→ WHAT IS BEING ASKED: So that nothing is lost, transcribe each line of the records exactly.

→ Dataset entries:
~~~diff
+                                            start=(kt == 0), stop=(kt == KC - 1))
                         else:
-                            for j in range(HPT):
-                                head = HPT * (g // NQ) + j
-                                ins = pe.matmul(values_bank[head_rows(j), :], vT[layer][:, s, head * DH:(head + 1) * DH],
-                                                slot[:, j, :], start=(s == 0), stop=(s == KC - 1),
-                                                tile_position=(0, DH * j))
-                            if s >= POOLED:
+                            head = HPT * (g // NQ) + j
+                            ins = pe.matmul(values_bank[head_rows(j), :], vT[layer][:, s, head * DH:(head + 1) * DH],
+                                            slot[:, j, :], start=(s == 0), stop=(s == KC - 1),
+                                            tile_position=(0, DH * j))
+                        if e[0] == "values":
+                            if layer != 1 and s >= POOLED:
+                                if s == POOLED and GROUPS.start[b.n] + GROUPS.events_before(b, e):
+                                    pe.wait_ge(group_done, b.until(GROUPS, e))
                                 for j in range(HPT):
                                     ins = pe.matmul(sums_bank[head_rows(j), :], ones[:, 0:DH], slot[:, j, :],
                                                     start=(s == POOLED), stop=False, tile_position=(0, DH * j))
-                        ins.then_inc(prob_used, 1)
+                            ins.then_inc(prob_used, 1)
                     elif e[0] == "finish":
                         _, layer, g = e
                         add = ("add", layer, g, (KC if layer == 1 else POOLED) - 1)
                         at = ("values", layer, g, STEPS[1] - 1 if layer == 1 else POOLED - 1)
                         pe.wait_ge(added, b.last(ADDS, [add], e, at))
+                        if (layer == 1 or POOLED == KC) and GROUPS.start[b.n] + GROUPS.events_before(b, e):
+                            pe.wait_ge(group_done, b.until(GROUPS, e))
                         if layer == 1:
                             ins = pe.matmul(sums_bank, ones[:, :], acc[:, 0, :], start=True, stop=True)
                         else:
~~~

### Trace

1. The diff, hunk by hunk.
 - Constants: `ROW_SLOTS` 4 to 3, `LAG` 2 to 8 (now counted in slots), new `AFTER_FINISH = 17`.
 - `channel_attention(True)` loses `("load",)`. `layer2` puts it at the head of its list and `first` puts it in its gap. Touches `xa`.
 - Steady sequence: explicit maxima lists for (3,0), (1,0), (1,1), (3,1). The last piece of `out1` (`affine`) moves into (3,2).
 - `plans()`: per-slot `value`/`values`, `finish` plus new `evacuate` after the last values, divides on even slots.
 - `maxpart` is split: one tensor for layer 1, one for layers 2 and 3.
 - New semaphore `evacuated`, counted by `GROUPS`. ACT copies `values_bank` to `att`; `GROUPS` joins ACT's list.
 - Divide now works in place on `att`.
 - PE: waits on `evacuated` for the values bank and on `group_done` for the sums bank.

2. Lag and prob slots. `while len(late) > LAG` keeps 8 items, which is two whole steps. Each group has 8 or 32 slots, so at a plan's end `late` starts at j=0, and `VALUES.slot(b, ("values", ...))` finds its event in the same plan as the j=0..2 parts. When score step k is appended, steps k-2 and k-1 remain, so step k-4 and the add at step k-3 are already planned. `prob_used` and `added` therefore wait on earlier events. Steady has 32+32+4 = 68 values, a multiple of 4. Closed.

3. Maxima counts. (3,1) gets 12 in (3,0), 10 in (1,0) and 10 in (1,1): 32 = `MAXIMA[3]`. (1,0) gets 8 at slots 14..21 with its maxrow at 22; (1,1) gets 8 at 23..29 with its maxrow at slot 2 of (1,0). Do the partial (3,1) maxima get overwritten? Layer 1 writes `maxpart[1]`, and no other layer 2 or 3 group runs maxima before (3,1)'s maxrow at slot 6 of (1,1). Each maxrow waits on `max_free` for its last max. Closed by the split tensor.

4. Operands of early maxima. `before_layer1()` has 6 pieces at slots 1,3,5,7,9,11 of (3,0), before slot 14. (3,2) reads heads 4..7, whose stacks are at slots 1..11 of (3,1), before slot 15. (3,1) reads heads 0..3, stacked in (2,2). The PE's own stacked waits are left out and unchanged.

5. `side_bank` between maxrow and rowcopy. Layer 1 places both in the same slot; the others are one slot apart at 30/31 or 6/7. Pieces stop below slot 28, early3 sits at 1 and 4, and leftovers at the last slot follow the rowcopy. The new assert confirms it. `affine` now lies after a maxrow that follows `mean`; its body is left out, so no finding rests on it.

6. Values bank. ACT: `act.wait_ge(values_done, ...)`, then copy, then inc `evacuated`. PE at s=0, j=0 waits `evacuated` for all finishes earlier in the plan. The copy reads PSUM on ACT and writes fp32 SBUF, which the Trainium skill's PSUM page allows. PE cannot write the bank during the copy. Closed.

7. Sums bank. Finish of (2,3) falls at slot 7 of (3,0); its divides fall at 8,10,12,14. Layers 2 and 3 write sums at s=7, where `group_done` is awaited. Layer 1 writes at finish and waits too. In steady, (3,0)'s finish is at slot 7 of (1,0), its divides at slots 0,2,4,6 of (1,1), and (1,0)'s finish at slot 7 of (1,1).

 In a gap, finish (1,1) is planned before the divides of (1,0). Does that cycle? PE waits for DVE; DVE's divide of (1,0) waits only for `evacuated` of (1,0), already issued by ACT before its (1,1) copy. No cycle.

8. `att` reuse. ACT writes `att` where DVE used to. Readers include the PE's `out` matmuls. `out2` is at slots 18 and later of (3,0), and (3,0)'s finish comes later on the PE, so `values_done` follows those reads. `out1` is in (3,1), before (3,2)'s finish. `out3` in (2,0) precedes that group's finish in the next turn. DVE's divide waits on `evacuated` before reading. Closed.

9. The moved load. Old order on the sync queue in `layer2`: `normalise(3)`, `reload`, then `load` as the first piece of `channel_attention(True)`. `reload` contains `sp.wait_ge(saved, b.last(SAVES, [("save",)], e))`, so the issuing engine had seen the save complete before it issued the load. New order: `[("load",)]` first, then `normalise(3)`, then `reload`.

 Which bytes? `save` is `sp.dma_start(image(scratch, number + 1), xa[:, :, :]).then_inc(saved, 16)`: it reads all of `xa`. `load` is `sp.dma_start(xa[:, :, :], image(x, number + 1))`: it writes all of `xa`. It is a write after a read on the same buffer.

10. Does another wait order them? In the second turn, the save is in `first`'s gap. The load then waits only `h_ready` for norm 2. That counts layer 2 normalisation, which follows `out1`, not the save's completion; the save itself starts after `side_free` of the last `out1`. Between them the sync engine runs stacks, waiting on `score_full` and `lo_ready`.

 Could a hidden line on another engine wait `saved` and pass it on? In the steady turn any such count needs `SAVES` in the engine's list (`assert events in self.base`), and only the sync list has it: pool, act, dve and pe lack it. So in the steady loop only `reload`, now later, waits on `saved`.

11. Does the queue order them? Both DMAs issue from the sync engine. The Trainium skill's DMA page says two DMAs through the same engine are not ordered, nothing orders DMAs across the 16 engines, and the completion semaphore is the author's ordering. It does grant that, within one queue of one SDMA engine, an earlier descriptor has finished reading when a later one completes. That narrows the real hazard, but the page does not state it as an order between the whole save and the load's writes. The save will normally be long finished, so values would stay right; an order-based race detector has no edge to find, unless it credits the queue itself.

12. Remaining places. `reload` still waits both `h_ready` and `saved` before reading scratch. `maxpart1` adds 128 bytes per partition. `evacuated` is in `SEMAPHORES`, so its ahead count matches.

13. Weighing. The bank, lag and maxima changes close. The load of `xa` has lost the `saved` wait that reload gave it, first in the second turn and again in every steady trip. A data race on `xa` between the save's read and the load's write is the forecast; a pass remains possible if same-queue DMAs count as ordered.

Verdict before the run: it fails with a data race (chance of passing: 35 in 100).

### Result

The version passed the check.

→ WRITTEN RESPONSE:
~~~diff
+                                            start=(kt == 0), stop=(kt == KC - 1))
                         else:
-                            for j in range(HPT):
-                                head = HPT * (g // NQ) + j
-                                ins = pe.matmul(values_bank[head_rows(j), :], vT[layer][:, s, head * DH:(head + 1) * DH],
-                                                slot[:, j, :], start=(s == 0), stop=(s == KC - 1),
-                                                tile_position=(0, DH * j))
-                            if s >= POOLED:
+                            head = HPT * (g // NQ) + j
+                            ins = pe.matmul(values_bank[head_rows(j), :], vT[layer][:, s, head * DH:(head + 1) * DH],
+                                            slot[:, j, :], start=(s == 0), stop=(s == KC - 1),
+                                            tile_position=(0, DH * j))
+                        if e[0] == "values":
+                            if layer != 1 and s >= POOLED:
+                                if s == POOLED and GROUPS.start[b.n] + GROUPS.events_before(b, e):
+                                    pe.wait_ge(group_done, b.until(GROUPS, e))
                                 for j in range(HPT):
                                     ins = pe.matmul(sums_bank[head_rows(j), :], ones[:, 0:DH], slot[:, j, :],
                                                     start=(s == POOLED), stop=False, tile_position=(0, DH * j))
-                        ins.then_inc(prob_used, 1)
+                            ins.then_inc(prob_used, 1)
                     elif e[0] == "finish":
                         _, layer, g = e
                         add = ("add", layer, g, (KC if layer == 1 else POOLED) - 1)
                         at = ("values", layer, g, STEPS[1] - 1 if layer == 1 else POOLED - 1)
                         pe.wait_ge(added, b.last(ADDS, [add], e, at))
+                        if (layer == 1 or POOLED == KC) and GROUPS.start[b.n] + GROUPS.events_before(b, e):
+                            pe.wait_ge(group_done, b.until(GROUPS, e))
                         if layer == 1:
                             ins = pe.matmul(sums_bank, ones[:, :], acc[:, 0, :], start=True, stop=True)
                         else:
~~~

### Trace

1. The diff, hunk by hunk.
 - Constants: `ROW_SLOTS` 4 to 3, `LAG` 2 to 8 (now counted in slots), new `AFTER_FINISH = 17`.
 - `channel_attention(True)` loses `("load",)`. `layer2` puts it at the head of its list and `first` puts it in its gap. Touches `xa`.
 - Steady sequence: explicit maxima lists for (3,0), (1,0), (1,1), (3,1). The last piece of `out1` (`affine`) moves into (3,2).
 - `plans()`: per-slot `value`/`values`, `finish` plus new `evacuate` after the last values, divides on even slots.
 - `maxpart` is split: one tensor for layer 1, one for layers 2 and 3.
 - New semaphore `evacuated`, counted by `GROUPS`. ACT copies `values_bank` to `att`; `GROUPS` joins ACT's list.
 - Divide now works in place on `att`.
 - PE: waits on `evacuated` for the values bank and on `group_done` for the sums bank.

2. Lag and prob slots. `while len(late) > LAG` keeps 8 items, which is two whole steps. Each group has 8 or 32 slots, so at a plan's end `late` starts at j=0, and `VALUES.slot(b, ("values", ...))` finds its event in the same plan as the j=0..2 parts. When score step k is appended, steps k-2 and k-1 remain, so step k-4 and the add at step k-3 are already planned. `prob_used` and `added` therefore wait on earlier events. Steady has 32+32+4 = 68 values, a multiple of 4. Closed.

3. Maxima counts. (3,1) gets 12 in (3,0), 10 in (1,0) and 10 in (1,1): 32 = `MAXIMA[3]`. (1,0) gets 8 at slots 14..21 with its maxrow at 22; (1,1) gets 8 at 23..29 with its maxrow at slot 2 of (1,0). Do the partial (3,1) maxima get overwritten? Layer 1 writes `maxpart[1]`, and no other layer 2 or 3 group runs maxima before (3,1)'s maxrow at slot 6 of (1,1). Each maxrow waits on `max_free` for its last max. Closed by the split tensor.

4. Operands of early maxima. `before_layer1()` has 6 pieces at slots 1,3,5,7,9,11 of (3,0), before slot 14. (3,2) reads heads 4..7, whose stacks are at slots 1..11 of (3,1), before slot 15. (3,1) reads heads 0..3, stacked in (2,2). The PE's own stacked waits are left out and unchanged.

5. `side_bank` between maxrow and rowcopy. Layer 1 places both in the same slot; the others are one slot apart at 30/31 or 6/7. Pieces stop below slot 28, early3 sits at 1 and 4, and leftovers at the last slot follow the rowcopy. The new assert confirms it. `affine` now lies after a maxrow that follows `mean`; its body is left out, so no finding rests on it.

6. Values bank. ACT: `act.wait_ge(values_done, ...)`, then copy, then inc `evacuated`. PE at s=0, j=0 waits `evacuated` for all finishes earlier in the plan. The copy reads PSUM on ACT and writes fp32 SBUF, which the Trainium skill's PSUM page allows. PE cannot write the bank during the copy. Closed.

7. Sums bank. Finish of (2,3) falls at slot 7 of (3,0); its divides fall at 8,10,12,14. Layers 2 and 3 write sums at s=7, where `group_done` is awaited. Layer 1 writes at finish and waits too. In steady, (3,0)'s finish is at slot 7 of (1,0), its divides at slots 0,2,4,6 of (1,1), and (1,0)'s finish at slot 7 of (1,1).

 In a gap, finish (1,1) is planned before the divides of (1,0). Does that cycle? PE waits for DVE; DVE's divide of (1,0) waits only for `evacuated` of (1,0), already issued by ACT before its (1,1) copy. No cycle.

8. `att` reuse. ACT writes `att` where DVE used to. Readers include the PE's `out` matmuls. `out2` is at slots 18 and later of (3,0), and (3,0)'s finish comes later on the PE, so `values_done` follows those reads. `out1` is in (3,1), before (3,2)'s finish. `out3` in (2,0) precedes that group's finish in the next turn. DVE's divide waits on `evacuated` before reading. Closed.

9. The moved load. Old order on the sync queue in `layer2`: `normalise(3)`, `reload`, then `load` as the first piece of `channel_attention(True)`. `reload` contains `sp.wait_ge(saved, b.last(SAVES, [("save",)], e))`, so the issuing engine had seen the save complete before it issued the load. New order: `[("load",)]` first, then `normalise(3)`, then `reload`.

 Which bytes? `save` is `sp.dma_start(image(scratch, number + 1), xa[:, :, :]).then_inc(saved, 16)`: it reads all of `xa`. `load` is `sp.dma_start(xa[:, :, :], image(x, number + 1))`: it writes all of `xa`. It is a write after a read on the same buffer.

10. Does another wait order them? In the second turn, the save is in `first`'s gap. The load then waits only `h_ready` for norm 2. That counts layer 2 normalisation, which follows `out1`, not the save's completion; the save itself starts after `side_free` of the last `out1`. Between them the sync engine runs stacks, waiting on `score_full` and `lo_ready`.

 Could a hidden line on another engine wait `saved` and pass it on? In the steady turn any such count needs `SAVES` in the engine's list (`assert events in self.base`), and only the sync list has it: pool, act, dve and pe lack it. So in the steady loop only `reload`, now later, waits on `saved`.

11. Does the queue order them? Both DMAs issue from the sync engine. The Trainium skill's DMA page says two DMAs through the same engine are not ordered, nothing orders DMAs across the 16 engines, and the completion semaphore is the author's ordering. It does grant that, within one queue of one SDMA engine, an earlier descriptor has finished reading when a later one completes. That narrows the real hazard, but the page does not state it as an order between the whole save and the load's writes. The save will normally be long finished, so values would stay right; an order-based race detector has no edge to find, unless it credits the queue itself.

12. Remaining places. `reload` still waits both `h_ready` and `saved` before reading scratch. `maxpart1` adds 128 bytes per partition. `evacuated` is in `SEMAPHORES`, so its ahead count matches.

13. Weighing. The bank, lag and maxima changes close. The load of `xa` has lost the `saved` wait that reload gave it, first in the second turn and again in every steady trip. A data race on `xa` between the save's read and the load's write is the forecast; a pass remains possible if same-queue DMAs count as ordered.

Verdict before the run: it fails with a data race (chance of passing: 35 in 100).

### Result

The version passed the check.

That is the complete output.